Armstrong’s work catching babies while immersed within the Amish and Mennonite communities contrasted strikingly with her experiences assisting hospital deliveries in St. Louis, Missouri and elsewhere, where she observed CNMs battle the medical establishment’s childbirth practices, as well as its general disdain for nurse midwifery. Seeking to raise public consciousness about midwifery, childbirth, and the power of culture to shape maternity experiences, she published two books, co-authored with Sheryl Feldman, that share the insights she gained throughout this work. A Midwife’s Story: Life, Love and Birth among the Amish (1986) recounts Armstrong’s journey from student midwife in Glasgow to running her own practice in rural Pennsylvania, while A Wise Birth: Bringing Together the Best of Natural Childbirth and Modern Medicine (1990) explores the politics of childbirth, discussing the myriad factors influencing how women give birth and providing information for those seeking greater autonomy in their birthing experience.

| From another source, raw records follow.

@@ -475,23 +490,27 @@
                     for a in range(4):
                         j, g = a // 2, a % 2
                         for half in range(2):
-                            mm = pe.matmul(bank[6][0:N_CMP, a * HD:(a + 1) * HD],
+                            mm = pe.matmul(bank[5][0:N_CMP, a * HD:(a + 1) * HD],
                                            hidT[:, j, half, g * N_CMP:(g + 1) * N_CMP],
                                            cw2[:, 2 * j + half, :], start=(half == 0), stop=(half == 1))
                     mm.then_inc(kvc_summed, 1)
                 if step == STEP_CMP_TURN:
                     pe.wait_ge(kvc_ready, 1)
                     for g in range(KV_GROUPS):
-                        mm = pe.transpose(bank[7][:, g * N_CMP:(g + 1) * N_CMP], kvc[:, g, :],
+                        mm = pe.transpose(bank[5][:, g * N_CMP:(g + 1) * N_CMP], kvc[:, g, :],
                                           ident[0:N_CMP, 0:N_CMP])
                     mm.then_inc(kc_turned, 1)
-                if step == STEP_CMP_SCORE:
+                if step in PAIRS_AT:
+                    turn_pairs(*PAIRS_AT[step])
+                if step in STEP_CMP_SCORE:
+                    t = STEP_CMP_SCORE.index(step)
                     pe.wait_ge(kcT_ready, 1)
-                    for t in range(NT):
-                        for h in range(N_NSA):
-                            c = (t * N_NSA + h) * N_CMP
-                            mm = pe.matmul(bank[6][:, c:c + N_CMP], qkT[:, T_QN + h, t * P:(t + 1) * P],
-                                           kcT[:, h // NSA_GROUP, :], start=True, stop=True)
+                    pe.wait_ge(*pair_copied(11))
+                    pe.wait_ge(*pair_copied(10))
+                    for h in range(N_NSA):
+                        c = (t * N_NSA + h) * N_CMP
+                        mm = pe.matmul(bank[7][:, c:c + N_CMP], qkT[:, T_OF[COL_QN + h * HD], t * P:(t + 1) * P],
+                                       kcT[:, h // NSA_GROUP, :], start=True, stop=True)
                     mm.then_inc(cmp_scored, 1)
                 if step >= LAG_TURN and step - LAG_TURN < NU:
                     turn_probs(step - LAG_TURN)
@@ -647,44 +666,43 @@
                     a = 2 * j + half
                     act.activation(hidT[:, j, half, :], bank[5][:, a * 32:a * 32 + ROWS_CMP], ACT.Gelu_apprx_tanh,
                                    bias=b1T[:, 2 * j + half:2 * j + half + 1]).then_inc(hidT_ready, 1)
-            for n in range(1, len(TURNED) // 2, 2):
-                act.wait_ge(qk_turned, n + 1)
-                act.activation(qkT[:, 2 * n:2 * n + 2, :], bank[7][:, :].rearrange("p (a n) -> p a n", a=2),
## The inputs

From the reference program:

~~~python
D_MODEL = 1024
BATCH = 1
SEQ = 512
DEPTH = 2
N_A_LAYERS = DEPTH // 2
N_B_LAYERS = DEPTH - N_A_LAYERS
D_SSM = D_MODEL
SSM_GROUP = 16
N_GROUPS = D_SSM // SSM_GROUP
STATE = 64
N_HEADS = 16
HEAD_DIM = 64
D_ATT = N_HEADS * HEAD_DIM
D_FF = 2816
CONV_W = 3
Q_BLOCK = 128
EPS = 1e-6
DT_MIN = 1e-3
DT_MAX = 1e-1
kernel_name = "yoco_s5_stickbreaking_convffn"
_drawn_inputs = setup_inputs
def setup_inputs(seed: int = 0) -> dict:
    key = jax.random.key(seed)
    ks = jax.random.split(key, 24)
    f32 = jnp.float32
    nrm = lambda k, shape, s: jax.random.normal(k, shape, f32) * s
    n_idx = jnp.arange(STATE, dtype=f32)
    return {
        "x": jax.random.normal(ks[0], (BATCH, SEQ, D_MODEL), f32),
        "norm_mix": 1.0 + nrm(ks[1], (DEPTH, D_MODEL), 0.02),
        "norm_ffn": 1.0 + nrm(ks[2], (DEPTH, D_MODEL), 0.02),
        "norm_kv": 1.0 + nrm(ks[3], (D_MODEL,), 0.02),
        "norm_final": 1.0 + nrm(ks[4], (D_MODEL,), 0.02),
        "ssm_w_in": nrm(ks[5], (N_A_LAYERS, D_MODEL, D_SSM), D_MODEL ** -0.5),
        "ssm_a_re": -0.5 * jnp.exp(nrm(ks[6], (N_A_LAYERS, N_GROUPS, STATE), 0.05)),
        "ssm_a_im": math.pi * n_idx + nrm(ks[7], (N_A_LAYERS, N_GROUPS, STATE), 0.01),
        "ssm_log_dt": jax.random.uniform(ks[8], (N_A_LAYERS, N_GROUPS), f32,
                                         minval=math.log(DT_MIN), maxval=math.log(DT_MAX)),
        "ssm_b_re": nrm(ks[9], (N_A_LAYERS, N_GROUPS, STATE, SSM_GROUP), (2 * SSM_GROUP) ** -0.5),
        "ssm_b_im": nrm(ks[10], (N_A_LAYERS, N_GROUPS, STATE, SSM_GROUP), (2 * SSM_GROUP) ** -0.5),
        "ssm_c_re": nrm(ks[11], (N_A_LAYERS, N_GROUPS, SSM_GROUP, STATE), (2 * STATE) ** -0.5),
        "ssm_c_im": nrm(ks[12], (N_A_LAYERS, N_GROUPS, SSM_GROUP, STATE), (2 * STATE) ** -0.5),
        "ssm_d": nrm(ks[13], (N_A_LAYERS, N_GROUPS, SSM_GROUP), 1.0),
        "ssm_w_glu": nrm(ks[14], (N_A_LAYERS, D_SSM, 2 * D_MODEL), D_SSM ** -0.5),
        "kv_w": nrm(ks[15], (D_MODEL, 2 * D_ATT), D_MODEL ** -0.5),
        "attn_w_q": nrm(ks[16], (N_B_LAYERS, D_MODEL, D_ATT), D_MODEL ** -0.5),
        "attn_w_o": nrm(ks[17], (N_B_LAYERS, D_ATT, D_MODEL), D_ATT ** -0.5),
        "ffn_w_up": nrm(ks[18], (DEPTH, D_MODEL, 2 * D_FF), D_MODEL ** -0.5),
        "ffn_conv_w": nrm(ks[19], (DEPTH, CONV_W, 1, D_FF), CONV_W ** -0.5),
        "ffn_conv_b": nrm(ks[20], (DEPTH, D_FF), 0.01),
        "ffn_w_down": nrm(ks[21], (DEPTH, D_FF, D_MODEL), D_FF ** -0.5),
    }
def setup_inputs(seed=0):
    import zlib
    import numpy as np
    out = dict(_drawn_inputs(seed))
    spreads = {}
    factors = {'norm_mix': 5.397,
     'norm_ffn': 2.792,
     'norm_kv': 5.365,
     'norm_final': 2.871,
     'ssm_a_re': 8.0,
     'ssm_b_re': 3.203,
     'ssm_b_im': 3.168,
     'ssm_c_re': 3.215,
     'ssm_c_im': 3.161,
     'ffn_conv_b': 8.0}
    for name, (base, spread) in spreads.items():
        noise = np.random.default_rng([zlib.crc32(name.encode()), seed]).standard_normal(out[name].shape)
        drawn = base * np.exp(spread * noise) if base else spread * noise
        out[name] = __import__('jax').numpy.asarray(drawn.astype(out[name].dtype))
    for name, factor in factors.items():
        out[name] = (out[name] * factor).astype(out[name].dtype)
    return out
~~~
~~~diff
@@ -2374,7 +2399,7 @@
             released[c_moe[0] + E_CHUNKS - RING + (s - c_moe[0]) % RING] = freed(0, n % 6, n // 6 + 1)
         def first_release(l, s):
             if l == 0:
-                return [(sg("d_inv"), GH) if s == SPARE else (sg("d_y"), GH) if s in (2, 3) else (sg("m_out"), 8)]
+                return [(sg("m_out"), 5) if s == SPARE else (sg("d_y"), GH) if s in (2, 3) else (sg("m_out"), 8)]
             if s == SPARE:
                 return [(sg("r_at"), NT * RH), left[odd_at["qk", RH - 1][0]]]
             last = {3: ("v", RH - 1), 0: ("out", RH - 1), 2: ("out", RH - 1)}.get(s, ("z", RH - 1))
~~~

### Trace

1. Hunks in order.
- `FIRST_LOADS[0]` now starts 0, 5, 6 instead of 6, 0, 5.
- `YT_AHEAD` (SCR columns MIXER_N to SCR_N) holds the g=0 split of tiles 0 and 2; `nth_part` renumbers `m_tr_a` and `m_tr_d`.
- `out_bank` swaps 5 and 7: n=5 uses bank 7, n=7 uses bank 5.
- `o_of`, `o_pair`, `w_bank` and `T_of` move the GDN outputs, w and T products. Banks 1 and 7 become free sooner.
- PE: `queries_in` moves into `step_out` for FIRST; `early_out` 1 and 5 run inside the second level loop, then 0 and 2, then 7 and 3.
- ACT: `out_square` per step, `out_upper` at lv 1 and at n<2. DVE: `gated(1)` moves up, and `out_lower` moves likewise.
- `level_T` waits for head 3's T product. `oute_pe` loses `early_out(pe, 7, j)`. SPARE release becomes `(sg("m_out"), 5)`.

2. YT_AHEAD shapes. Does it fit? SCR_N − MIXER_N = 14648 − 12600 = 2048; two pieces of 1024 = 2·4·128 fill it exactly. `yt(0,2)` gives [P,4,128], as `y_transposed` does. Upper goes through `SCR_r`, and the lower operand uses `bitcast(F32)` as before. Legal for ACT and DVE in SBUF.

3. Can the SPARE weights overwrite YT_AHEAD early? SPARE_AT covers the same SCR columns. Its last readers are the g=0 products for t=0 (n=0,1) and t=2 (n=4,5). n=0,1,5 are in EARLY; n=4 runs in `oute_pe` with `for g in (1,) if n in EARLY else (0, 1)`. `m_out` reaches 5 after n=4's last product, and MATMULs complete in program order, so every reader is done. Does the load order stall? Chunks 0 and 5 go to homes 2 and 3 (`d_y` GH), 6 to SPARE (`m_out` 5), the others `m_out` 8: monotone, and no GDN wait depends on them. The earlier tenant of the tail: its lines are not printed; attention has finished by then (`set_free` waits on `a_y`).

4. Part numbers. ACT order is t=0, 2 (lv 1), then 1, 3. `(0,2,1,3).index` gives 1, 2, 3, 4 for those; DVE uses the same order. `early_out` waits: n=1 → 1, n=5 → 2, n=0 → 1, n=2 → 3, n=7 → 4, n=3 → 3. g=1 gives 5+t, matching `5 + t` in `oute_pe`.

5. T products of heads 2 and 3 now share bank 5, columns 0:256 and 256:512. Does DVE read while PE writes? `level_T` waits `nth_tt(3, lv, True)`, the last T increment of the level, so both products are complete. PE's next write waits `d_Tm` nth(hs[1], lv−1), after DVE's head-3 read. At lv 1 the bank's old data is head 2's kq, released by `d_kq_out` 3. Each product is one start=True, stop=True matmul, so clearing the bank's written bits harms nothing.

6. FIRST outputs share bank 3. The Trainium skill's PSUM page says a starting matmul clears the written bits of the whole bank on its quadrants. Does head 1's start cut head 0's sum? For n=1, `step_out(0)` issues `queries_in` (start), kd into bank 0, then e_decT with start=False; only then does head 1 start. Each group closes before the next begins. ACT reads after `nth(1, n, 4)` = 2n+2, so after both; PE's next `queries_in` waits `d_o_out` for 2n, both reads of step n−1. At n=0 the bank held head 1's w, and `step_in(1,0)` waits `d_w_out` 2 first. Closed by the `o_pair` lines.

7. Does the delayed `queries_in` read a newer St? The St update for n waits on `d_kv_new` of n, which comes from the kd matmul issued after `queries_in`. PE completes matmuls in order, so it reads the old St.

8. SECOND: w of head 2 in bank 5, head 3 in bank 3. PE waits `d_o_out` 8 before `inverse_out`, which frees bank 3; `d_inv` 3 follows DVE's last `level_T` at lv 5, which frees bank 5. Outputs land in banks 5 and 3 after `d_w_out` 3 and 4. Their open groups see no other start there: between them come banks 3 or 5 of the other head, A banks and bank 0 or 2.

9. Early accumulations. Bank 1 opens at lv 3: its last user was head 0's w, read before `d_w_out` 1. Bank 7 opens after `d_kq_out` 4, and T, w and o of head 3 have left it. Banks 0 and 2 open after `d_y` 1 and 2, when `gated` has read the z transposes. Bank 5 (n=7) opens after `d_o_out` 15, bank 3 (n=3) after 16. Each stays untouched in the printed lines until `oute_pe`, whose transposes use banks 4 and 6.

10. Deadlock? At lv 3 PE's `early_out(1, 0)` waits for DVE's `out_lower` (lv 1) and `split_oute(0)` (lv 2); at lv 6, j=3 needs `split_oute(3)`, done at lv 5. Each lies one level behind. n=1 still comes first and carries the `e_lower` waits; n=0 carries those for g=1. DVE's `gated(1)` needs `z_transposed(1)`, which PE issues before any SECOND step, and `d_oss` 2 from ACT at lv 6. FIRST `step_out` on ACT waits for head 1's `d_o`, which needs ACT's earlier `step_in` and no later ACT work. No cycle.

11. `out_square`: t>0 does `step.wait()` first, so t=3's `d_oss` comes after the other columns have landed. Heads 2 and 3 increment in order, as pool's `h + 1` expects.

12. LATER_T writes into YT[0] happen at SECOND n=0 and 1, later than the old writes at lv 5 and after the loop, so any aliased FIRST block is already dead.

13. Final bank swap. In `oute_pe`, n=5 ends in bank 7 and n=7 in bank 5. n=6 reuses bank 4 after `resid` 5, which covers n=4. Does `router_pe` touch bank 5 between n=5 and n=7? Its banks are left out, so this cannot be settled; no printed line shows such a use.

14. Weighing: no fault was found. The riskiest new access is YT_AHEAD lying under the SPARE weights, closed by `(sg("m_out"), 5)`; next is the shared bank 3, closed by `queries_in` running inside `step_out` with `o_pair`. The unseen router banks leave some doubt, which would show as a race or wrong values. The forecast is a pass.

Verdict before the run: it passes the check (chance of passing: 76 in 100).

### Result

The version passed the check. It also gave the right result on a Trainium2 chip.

Some years and 1,400 births after beginning her work in Pennsylvania, Armstrong returned to her home state of Maine. Having spent her entire nurse midwifery career advocating for improvements in the way birth was conducted, she continued to act on her commitment to better healthcare. She volunteered for a time with the Maine Humanities Council, serving on the Planning Committee for “Literature and Medicine: Humanities at the Heart of Healthcare,” an in-hospital reading and discussion program open to all who worked in the hospital system. This experience informed her contributions to her third book, A Life in Medicine: A Literary Anthology (2001), co-edited with Robert Coles, Randy Testa, and Joseph O’Donnell.
During this time, Armstrong also worked for the University of New England (UNE) College of Osteopathic Medicine as Project Director of the Behavioral Science and Community Health Curriculum Project. At UNE, she co-taught courses on topics such as Film & Medicine and Behavioral Change for the medical school and visited undergraduate courses on women’s health to share her expertise on midwifery and childbirth. She then worked as the Quality Assurance Officer for Health Dialog, working to improve chronic disease management and surgical decision-making and leading their National Committee for Quality Assurance accreditation. She also traveled abroad, teaching midwifery in Somaliland and medical English in Vietnam.
Armstrong now lives in Scarborough, Maine, where she practices year-round ocean swimming and competes in International Ice Swimming Association meets.